After one particularly irritating column that celebrated the willingness of neo-Nazis to voice an unpopular opinion in such a straightlaced, lemming-like culture as ours, I'd had enough. Regardless of what it meant to my relationship to the paper, I wrote a letter to the editor.
"I never realized that everything was the opposite of what it was until I read Conniption," I began. "It's about time someone told us the truth about the cuddly Nazis, instead of those nasty ones that get all the publicity."
I can't remember what else it said, but I might have said something about Conniption putting the "pig" in "pigmentosa."

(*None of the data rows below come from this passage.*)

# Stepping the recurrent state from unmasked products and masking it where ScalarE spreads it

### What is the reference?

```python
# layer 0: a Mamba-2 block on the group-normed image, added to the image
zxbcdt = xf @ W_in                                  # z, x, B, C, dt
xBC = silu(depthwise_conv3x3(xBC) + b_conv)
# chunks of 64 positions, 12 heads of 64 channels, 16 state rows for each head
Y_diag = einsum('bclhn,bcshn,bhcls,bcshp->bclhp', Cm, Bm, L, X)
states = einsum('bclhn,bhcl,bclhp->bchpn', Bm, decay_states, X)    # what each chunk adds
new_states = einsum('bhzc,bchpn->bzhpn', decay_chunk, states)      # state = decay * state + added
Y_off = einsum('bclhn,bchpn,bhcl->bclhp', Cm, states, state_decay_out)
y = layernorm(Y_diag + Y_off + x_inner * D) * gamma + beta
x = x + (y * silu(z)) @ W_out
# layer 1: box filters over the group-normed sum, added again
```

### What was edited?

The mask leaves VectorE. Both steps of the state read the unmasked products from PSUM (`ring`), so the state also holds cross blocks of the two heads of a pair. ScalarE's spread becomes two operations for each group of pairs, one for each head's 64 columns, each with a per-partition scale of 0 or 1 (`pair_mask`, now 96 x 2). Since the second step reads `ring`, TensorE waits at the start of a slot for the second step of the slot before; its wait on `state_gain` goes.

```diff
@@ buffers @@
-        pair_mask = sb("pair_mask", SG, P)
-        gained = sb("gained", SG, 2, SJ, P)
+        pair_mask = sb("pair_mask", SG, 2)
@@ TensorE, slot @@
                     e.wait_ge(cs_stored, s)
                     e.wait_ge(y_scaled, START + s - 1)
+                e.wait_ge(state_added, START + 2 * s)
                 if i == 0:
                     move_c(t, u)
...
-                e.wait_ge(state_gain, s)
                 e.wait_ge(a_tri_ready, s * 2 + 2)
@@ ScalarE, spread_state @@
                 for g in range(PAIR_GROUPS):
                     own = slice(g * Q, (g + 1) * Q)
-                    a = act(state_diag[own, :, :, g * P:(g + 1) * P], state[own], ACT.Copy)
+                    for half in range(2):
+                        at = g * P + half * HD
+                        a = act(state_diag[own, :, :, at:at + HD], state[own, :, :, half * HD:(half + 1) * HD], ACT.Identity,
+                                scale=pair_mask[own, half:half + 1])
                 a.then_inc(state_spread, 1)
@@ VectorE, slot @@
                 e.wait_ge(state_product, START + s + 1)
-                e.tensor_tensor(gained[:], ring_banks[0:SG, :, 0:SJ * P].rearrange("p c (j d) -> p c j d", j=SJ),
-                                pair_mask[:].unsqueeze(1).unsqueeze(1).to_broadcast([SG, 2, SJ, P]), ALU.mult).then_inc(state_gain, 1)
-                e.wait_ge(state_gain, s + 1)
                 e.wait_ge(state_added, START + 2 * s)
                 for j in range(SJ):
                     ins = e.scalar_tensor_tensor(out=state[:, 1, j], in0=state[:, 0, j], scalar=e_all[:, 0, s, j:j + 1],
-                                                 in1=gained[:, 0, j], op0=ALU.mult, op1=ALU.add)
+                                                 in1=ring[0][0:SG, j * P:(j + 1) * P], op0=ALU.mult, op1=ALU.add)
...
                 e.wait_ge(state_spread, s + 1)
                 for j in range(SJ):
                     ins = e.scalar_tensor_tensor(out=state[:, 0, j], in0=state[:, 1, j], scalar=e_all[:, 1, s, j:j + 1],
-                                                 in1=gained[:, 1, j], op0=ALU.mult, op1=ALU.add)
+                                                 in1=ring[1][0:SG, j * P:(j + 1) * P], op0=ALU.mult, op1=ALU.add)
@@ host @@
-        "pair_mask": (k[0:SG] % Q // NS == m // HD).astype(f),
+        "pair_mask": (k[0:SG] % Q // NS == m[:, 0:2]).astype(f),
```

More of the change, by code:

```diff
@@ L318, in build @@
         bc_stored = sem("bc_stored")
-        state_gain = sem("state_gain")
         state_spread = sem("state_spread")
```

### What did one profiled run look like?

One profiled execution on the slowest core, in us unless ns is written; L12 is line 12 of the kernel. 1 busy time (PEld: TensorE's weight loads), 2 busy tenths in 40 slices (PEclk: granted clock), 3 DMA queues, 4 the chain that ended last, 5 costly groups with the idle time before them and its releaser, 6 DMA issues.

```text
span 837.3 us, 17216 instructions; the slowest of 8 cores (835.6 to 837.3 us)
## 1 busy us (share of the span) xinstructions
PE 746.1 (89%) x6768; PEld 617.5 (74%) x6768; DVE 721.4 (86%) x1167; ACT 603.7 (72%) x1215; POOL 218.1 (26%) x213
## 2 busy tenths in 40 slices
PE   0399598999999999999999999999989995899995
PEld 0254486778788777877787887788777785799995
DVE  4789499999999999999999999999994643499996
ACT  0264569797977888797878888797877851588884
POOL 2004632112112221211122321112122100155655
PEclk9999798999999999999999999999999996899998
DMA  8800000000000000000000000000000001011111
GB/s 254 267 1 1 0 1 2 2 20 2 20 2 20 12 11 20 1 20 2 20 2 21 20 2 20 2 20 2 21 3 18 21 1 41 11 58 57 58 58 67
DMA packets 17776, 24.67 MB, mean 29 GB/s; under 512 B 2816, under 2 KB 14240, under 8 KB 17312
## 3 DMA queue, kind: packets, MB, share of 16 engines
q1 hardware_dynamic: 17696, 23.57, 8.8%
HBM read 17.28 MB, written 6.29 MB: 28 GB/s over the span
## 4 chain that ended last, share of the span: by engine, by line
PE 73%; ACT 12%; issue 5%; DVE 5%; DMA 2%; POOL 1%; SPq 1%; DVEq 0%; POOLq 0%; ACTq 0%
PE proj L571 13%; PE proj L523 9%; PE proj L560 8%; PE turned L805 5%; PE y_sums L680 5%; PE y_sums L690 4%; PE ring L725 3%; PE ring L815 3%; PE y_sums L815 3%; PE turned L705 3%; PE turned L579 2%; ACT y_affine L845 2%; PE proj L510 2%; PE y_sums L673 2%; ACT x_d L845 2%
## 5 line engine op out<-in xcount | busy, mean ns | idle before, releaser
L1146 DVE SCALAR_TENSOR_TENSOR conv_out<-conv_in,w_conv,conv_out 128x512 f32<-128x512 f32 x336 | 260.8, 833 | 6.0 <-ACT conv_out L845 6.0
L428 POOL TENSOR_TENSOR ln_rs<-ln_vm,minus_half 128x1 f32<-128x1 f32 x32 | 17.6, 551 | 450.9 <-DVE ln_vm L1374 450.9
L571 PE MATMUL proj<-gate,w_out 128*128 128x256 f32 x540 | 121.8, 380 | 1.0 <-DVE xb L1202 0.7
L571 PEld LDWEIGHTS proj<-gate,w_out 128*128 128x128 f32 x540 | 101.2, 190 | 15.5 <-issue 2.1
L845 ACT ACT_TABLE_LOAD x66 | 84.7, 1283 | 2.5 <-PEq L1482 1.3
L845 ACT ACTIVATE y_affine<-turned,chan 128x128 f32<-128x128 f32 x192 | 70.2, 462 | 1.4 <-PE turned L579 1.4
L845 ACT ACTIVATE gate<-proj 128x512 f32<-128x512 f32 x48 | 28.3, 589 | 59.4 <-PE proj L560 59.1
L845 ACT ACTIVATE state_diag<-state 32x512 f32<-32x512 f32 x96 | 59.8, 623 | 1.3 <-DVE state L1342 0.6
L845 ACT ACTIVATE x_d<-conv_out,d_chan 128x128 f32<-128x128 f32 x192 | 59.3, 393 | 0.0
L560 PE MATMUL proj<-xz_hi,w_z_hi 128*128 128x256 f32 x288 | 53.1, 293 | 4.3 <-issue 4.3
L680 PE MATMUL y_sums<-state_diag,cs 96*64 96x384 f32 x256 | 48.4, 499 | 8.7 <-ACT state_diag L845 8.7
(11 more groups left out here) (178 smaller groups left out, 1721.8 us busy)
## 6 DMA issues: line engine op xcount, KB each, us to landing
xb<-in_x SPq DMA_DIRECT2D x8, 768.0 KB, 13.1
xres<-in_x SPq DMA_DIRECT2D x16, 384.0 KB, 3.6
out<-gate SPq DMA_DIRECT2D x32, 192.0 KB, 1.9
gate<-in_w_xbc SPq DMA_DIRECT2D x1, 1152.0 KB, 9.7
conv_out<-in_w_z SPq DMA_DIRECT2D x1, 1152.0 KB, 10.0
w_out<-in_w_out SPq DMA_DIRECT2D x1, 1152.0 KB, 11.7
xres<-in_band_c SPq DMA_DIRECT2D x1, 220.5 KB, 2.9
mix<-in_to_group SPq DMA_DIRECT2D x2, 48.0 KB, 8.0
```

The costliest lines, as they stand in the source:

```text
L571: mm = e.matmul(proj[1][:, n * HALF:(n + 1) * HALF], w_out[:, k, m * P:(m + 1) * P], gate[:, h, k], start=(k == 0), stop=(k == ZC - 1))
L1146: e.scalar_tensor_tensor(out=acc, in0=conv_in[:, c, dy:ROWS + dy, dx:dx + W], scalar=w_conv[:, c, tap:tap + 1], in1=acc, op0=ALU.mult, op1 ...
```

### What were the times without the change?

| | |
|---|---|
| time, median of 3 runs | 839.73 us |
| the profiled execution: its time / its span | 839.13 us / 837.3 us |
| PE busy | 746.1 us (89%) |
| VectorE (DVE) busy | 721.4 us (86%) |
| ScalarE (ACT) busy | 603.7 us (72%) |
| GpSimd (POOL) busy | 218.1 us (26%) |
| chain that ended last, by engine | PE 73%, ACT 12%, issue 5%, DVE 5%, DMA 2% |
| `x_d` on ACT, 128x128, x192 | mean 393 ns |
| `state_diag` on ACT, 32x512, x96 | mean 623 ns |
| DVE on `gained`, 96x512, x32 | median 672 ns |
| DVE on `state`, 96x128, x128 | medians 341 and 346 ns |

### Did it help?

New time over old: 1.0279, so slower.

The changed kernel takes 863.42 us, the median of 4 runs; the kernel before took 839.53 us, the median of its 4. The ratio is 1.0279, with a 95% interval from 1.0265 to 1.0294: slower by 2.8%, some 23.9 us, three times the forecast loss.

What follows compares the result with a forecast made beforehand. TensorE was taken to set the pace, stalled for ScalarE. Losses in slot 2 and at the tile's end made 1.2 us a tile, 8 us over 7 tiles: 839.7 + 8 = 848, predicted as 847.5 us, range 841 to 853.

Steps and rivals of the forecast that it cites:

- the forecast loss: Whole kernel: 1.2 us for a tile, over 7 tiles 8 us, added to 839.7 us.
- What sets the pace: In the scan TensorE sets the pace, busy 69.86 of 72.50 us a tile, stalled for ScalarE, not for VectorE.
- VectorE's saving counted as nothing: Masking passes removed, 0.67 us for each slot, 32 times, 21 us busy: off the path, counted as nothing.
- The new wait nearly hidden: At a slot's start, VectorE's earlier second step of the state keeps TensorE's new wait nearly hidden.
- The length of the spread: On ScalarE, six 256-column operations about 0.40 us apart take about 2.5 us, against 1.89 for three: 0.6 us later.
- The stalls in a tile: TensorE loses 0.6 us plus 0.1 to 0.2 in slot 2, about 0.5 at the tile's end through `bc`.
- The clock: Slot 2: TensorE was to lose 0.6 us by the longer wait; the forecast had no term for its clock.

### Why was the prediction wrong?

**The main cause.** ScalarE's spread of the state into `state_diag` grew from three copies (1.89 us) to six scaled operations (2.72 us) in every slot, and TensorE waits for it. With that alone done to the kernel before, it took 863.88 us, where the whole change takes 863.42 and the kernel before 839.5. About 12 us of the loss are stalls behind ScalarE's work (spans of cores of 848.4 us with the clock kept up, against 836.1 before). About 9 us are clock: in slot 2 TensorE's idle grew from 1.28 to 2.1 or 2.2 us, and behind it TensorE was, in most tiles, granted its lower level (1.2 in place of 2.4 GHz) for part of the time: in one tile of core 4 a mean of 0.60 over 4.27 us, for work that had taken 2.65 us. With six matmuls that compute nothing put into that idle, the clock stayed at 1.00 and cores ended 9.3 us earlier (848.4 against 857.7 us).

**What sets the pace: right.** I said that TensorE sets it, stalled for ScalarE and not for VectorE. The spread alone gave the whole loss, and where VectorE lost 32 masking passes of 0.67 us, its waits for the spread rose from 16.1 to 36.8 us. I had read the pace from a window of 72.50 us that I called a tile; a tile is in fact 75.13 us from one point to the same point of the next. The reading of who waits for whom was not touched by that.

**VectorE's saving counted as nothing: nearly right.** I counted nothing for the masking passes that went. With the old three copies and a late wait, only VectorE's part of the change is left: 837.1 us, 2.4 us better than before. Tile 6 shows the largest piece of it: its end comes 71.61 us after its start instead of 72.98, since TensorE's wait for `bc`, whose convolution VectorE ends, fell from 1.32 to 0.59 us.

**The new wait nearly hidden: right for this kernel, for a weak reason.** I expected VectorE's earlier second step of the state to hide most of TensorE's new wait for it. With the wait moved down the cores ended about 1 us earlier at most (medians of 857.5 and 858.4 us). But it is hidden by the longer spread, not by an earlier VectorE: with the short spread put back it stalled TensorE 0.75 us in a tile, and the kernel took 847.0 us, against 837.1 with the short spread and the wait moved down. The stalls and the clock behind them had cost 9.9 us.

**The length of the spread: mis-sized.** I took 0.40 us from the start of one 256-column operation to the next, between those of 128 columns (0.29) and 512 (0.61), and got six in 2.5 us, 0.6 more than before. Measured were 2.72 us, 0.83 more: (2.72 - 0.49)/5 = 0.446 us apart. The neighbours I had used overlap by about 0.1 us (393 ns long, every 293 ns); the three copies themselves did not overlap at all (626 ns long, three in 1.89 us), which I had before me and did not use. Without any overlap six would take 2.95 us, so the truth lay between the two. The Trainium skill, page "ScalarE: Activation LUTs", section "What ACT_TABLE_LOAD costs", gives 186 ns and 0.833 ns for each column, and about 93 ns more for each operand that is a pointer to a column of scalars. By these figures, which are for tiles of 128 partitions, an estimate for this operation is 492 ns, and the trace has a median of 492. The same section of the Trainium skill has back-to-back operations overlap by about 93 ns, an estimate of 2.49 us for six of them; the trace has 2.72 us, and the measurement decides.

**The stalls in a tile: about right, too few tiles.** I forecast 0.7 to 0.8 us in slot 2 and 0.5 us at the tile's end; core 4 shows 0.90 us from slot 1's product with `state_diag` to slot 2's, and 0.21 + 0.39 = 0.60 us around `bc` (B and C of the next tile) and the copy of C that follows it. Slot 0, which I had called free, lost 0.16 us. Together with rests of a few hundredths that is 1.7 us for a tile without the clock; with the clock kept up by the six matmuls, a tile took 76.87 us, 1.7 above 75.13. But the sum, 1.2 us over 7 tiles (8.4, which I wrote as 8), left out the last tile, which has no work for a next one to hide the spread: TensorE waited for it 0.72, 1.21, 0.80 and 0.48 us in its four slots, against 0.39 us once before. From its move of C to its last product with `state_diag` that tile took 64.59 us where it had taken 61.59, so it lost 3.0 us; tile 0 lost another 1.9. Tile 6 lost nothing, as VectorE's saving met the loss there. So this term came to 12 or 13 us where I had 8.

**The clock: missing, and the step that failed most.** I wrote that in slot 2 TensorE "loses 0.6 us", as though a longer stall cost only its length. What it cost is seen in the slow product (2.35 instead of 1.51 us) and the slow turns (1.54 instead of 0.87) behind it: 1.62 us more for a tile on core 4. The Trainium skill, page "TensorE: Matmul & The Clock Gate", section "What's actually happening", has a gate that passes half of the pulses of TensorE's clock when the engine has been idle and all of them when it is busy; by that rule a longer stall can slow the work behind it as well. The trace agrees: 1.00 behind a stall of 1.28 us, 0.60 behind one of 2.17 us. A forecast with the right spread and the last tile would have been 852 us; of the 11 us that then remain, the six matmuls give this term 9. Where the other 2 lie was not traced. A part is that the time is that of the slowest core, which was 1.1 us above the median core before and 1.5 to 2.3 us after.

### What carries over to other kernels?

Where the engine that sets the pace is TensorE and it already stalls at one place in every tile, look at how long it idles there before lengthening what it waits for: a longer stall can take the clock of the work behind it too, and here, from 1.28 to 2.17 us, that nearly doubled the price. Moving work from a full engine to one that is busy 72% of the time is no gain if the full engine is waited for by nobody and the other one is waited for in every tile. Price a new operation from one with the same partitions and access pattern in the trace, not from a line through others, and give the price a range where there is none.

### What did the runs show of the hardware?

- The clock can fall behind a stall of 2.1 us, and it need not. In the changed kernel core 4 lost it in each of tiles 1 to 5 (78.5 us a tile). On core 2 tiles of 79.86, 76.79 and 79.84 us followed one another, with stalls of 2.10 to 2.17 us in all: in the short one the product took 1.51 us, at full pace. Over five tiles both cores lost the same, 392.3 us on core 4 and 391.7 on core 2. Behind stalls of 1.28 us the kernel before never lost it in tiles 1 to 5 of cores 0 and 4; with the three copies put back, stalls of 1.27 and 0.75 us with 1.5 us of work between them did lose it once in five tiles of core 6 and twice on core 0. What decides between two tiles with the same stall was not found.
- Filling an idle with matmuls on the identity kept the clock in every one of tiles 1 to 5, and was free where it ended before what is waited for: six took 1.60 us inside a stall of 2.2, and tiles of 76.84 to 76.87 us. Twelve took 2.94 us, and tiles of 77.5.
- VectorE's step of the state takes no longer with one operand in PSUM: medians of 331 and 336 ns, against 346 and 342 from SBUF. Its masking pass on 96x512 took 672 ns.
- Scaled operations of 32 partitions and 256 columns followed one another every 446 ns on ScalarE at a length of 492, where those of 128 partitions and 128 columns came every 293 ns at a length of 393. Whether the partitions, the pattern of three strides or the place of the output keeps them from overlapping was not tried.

They printed it, so I was a little leery of making my next phone call to David Derricks as I knew him to be tight with Conniption. When we next spoke David seemed fine about it, but in the middle of the conversation, I could hear someone grab the phone away from him. There was a pause during which I could hear Derricks asking someone to give the phone back, after which someone whose voice I'd never heard before began to unleash a torrent of obscenities at me. It sounded garbled and robotic, this string of gibberish invective and threats.
Eventually Derricks got control of the phone back. "That's just Jim," he said. "He gets like that sometimes."
Had I just been on the receiving end of a brain lesion attack? Or was this just Conniption's usual reaction to criticism?
I did, however, begin to rule out jealousy as a motivation for my behavior.